Civil rights attorney Alton Maddox Jr., who represented victims of several notorious racist attacks in New York in the 1980s, has died. He was 77.
Maddox died Sunday at a Bronx nursing home, funeral director Isaiah Owens said.
Maddox represented Tawana Brawley, a black teenage girl who claimed a group of white men abducted and raped her in 1987. A grand jury ruled that Brawley’s story was a hoax, and former prosecutor Steven Pagones sued Maddox, fellow attorney C. Vernon Mason, and Rev. Al Sharpton for defamation for accusing him of participating in the alleged assault.
A jury ruled in 1998 that the three men had defamed Pagones and ordered them to pay $345,000.
Maddox also represented Cedric Sandiford, one of three black men approached and pursued by a group of white men in the Queens neighborhood of Howard Beach in 1986, and the family of Michael Griffith, who died after being hit by a car during the attack on Howard Beach.
Maddox and other attorneys working with the Howard Beach victims have called for a special prosecutor to be appointed to the case.

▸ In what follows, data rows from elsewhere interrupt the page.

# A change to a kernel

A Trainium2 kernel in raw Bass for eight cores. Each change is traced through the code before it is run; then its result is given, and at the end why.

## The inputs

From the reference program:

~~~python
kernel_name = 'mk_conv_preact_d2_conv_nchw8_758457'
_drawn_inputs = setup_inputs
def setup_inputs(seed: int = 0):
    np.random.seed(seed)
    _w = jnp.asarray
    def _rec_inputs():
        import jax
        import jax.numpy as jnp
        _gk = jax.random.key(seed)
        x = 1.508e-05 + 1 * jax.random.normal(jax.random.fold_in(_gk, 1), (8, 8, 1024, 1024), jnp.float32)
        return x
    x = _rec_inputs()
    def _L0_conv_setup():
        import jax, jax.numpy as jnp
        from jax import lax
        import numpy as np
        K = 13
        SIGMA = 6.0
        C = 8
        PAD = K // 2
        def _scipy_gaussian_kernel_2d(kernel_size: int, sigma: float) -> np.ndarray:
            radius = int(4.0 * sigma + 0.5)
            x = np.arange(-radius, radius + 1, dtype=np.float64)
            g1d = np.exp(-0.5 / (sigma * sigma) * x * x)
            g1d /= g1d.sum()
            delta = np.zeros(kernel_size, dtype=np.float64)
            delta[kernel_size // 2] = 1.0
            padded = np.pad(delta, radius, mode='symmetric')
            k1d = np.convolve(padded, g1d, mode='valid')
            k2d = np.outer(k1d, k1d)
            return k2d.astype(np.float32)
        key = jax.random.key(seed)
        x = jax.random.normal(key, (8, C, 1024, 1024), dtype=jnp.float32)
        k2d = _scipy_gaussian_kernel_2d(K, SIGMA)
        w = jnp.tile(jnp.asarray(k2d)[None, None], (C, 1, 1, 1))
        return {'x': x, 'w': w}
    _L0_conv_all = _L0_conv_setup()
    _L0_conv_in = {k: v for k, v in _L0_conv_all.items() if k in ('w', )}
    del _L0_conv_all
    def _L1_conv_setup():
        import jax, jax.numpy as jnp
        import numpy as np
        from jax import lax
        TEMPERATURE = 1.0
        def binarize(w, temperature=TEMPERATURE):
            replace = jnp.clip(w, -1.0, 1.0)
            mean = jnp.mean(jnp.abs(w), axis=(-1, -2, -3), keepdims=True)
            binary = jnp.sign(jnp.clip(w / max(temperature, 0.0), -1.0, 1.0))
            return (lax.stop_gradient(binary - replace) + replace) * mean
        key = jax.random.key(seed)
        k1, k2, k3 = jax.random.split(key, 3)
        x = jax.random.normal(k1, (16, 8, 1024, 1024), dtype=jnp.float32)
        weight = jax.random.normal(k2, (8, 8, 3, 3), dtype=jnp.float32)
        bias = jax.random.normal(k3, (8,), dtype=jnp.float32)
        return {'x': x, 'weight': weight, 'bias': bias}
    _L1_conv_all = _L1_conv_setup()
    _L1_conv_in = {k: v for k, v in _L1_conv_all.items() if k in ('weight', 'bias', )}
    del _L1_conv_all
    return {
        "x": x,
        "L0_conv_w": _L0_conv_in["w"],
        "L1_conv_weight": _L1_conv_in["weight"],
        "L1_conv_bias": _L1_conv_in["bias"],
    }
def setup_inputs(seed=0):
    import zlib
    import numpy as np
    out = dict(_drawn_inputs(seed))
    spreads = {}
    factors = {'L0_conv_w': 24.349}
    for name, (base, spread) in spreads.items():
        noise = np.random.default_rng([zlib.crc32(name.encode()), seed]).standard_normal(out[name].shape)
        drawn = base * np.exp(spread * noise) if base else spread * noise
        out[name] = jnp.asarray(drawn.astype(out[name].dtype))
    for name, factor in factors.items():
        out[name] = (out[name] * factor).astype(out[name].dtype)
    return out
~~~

Charles J. Hynes was appointed special prosecutor and later served as Brooklyn District Attorney.
Nine people were eventually convicted on various counts in Griffith’s death.
Maddox also represented the family of Yusuf Hawkins, a black teenager who was shot dead in 1989 in the predominantly white neighborhood of Bensonhurst, Brooklyn. Joseph Fama, who fired the shots that killed Hawkins, was convicted of second-degree murder and sentenced to approximately 32 years to life in prison. He remains in custody, according to the State Department of Corrections and Community Supervision website.
Raised in Georgia, Maddox attended Howard University and received a law degree from Boston College. He moved to New York City in the early 1980s.
Maddox’s survivors include a son, Charles. His wife Leola died in 2017.